Hey, sorry I've been MIA the last long while. 2015 was pretty hectic for me.

In April, I found out I was 4 week's pregnant. My little Jelly Bean arrived in my tummy on March 23, 2015. In August, we found out the little one was going to be a little girl. We picked a gorgeous name, Taylor Katerina Selena (Not saying her last name though).

We moved to a bigger home on November 1st, 2015, and I'd unfortunately lost my job a few days earlier. On November 31st I had my third ultra-sound, and supposed to be my last one. Taylor was healthy, already in the birthing position, with her head firmly planted where it was supposed to be.

Later that night, my man and I were watching Netflix, and I felt her kicking into December 1st. We went to bed, and the next morning, I got up for our doctor's appointment, at 10:00 am.
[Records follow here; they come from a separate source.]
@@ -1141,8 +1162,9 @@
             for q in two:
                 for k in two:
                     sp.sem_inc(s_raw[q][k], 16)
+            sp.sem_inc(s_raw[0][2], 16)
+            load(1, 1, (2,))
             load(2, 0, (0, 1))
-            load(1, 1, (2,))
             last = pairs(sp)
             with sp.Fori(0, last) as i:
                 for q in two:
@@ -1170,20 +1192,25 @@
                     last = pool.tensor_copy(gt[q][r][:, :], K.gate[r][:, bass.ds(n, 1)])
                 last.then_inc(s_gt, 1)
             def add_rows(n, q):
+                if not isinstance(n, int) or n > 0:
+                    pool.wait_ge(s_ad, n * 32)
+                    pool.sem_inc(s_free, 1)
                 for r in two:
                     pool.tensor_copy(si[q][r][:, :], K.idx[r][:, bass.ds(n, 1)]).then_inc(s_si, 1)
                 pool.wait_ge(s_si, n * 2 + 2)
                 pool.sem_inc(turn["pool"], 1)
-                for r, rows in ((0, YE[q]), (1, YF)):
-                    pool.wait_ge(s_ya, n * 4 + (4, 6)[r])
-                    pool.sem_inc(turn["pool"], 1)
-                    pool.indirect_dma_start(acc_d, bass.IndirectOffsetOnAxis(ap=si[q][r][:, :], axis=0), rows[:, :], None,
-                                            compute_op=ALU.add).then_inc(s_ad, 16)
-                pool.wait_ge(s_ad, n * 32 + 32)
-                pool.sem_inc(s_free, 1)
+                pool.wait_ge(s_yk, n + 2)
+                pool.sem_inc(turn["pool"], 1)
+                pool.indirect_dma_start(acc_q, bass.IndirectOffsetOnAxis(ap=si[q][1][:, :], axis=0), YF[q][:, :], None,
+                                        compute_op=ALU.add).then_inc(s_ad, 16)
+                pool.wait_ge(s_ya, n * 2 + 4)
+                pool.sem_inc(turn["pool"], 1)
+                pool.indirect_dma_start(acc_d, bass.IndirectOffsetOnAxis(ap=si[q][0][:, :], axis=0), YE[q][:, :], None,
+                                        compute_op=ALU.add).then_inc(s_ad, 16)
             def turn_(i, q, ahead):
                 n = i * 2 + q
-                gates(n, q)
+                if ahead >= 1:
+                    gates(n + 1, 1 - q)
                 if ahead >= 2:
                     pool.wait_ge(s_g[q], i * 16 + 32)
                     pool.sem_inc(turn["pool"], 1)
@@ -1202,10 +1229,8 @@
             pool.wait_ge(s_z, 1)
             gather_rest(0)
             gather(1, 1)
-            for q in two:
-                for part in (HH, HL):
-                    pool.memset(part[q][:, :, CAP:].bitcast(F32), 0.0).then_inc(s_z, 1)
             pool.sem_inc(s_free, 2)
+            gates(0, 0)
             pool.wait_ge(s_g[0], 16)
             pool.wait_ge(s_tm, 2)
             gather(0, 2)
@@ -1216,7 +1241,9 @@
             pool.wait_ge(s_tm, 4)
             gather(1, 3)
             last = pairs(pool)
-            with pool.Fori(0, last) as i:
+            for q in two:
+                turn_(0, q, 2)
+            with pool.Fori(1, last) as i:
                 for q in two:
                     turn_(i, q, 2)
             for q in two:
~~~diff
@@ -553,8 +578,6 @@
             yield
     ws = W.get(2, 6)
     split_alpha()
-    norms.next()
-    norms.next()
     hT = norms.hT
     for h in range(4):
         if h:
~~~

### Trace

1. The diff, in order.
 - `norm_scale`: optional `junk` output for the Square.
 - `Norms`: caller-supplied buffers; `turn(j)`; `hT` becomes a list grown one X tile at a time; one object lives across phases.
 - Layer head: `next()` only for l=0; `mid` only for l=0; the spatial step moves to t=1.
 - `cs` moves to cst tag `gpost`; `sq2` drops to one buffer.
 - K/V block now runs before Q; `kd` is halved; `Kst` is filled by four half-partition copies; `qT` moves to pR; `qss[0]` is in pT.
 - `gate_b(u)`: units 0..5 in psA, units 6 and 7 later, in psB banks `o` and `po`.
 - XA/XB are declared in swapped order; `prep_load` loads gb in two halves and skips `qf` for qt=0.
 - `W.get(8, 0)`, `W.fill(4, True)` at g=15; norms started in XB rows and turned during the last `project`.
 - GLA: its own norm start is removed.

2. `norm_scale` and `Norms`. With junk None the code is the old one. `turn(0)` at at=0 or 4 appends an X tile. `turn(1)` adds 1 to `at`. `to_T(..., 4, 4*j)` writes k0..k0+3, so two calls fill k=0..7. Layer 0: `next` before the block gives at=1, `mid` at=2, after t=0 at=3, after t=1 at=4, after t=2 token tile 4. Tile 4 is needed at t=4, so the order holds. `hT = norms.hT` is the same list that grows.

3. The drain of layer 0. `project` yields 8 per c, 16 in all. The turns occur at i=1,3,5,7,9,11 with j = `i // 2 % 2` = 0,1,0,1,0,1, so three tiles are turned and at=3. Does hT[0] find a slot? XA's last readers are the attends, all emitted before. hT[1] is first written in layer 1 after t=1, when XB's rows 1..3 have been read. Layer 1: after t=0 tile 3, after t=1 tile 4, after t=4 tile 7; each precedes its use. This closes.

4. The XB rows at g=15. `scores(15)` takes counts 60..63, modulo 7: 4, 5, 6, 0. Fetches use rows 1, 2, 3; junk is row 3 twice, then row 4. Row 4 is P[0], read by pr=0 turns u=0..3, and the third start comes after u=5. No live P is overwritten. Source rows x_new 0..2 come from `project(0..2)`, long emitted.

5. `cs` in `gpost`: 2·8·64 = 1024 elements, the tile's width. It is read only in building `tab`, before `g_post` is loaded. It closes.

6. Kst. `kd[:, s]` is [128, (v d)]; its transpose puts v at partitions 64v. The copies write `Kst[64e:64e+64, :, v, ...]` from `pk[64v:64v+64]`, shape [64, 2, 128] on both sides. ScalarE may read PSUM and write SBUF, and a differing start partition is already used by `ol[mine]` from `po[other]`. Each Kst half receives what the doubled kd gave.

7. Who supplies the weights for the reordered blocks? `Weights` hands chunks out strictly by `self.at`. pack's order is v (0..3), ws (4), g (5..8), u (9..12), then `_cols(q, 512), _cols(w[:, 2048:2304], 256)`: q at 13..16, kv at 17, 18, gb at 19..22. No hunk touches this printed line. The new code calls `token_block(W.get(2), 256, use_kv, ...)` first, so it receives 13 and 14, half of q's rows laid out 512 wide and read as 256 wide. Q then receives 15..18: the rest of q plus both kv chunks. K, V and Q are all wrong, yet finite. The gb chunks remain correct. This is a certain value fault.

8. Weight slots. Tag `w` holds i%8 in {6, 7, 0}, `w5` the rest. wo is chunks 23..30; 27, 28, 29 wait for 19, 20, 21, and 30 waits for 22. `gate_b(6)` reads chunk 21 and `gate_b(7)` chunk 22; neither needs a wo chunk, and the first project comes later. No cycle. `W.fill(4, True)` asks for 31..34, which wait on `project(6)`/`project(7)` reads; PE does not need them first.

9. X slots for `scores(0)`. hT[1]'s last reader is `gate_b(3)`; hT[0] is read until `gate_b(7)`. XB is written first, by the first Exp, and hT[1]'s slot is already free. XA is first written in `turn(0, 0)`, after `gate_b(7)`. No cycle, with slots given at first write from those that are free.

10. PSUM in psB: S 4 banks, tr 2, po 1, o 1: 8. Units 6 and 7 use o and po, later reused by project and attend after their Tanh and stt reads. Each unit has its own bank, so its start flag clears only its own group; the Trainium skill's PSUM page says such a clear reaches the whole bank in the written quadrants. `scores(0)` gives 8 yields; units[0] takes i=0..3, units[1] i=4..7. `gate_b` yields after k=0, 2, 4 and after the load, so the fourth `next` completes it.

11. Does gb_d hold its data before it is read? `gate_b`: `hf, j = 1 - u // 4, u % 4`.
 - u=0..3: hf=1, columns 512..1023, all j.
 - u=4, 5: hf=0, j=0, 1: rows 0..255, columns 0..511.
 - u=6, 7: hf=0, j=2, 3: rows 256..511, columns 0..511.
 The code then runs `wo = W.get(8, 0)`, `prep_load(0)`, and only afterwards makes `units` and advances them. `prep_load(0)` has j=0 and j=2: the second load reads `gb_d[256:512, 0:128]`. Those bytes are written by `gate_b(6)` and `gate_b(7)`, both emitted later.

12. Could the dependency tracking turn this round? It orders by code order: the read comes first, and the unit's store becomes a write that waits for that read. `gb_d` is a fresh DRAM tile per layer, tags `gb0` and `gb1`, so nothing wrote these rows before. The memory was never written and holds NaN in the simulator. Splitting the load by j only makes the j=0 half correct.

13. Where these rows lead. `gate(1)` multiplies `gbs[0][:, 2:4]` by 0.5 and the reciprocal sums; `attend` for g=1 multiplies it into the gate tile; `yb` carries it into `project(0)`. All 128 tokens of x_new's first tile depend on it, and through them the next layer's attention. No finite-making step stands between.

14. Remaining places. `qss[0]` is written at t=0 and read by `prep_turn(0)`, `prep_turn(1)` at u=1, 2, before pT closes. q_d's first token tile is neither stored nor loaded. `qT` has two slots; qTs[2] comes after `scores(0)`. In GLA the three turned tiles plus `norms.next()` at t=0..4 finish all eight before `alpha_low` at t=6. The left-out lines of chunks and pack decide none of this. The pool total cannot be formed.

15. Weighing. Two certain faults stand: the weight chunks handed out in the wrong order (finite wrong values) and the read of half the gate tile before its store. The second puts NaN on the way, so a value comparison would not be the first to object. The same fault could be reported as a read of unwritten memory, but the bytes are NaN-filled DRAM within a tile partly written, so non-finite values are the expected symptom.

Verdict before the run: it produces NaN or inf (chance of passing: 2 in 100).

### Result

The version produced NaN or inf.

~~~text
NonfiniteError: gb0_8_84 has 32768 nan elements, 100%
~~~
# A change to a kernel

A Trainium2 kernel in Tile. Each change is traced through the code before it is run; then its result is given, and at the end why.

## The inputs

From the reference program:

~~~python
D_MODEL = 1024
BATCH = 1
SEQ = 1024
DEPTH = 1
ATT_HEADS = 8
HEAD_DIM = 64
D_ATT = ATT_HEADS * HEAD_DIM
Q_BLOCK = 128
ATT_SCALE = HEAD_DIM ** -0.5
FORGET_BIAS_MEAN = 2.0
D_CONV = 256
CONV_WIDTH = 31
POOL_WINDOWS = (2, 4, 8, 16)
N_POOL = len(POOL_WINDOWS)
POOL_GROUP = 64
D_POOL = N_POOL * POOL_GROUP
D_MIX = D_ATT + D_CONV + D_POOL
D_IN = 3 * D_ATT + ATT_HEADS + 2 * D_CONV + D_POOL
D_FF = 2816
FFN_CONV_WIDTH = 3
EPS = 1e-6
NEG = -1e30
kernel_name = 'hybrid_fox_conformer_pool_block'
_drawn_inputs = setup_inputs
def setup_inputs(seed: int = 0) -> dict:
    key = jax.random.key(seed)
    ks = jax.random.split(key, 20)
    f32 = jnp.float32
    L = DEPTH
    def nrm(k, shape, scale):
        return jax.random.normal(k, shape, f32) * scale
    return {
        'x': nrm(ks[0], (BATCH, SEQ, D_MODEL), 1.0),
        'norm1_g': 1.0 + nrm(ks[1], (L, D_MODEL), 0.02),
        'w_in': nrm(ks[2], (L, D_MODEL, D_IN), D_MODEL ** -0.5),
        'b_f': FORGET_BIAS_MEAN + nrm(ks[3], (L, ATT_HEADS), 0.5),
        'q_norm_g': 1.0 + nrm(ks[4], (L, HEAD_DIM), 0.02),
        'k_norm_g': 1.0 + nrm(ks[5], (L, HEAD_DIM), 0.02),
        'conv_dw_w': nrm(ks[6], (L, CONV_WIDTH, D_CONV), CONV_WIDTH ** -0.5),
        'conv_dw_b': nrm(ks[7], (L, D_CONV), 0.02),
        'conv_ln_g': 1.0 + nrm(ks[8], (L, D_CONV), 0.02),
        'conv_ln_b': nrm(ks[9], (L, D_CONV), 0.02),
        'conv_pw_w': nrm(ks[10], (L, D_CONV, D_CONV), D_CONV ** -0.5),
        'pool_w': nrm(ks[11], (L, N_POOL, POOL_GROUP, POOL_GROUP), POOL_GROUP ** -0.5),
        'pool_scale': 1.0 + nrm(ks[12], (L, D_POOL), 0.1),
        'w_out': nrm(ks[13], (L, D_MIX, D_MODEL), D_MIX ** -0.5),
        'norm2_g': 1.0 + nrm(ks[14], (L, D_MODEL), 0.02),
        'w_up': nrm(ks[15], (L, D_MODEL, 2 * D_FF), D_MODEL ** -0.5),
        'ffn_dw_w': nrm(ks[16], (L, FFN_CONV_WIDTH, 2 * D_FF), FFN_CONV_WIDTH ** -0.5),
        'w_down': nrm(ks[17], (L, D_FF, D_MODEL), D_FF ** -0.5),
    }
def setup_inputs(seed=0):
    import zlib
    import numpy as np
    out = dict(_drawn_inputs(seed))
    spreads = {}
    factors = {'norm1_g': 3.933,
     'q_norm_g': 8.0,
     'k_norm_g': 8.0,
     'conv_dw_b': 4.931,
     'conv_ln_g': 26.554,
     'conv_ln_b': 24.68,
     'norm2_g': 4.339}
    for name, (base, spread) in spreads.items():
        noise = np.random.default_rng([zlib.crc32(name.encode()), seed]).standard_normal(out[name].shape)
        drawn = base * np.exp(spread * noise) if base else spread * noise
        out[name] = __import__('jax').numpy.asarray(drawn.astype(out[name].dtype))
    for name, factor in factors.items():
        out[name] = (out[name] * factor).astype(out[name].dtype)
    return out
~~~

The doc was using the Doppler, to listen to her heart-beat, but we couldn't hear it. I was sent to the hospital, into the Maternity ward, so they could use their stuff to find Taylor's heart-beat. They couldn't, and I called my man from work. He was there for only two hours, before I did. The staff sent me for another ultra-sound, and at 3:10 pm, we found out... We found out Taylor was dead.

The hospital induced my labour, and the next day, on Dec. 2nd, my water broke. My guy was beside me the whole time, being my strength. My shoulder to cry on. He was doing everything he could to make thing's easier for me. He wouldn't let himself break, not until he knew I was alright, and could be his strength.

December 2nd, 2015, 8:11 pm, Taylor arrived, beautiful, fully formed, and with her daddy's hair, eye shape, my nose, and mouth. She was 7 pounds, 4 ounces. 20 and a 1/4 inches long.

My sister-in-law hired us a doula, as soon as she found out. And the woman she hired for us was awesome. She went snap-happy with her camera. I'm happy she did.

I was the first to hold her, and my man was the second. The doula took pictures with Taylor in our arms, and our families' arms.

We agreed to have a full autopsy, and when the report came back, it was even more devastating.

Taylor was perfectly healthy. Perfectly healthy.

We had four more weeks, before she was due. And I had ghost labour pains on Christmas day. She would have been our Christmas present, and would have arrived at 3:30 pm. That's when the pains ended.

If any of you have lost a sibling, your parent's, or your child, you know what the pain is like.

But for me, loosing my grandpa was nothing compared to loosing my daughter. I never got to hear her as she arrived in the world. I never got to hear her. I'll never get to see her grow up, or have any friends.

Don't take the little thing's for granted. Because you never know when you won't have them anymore.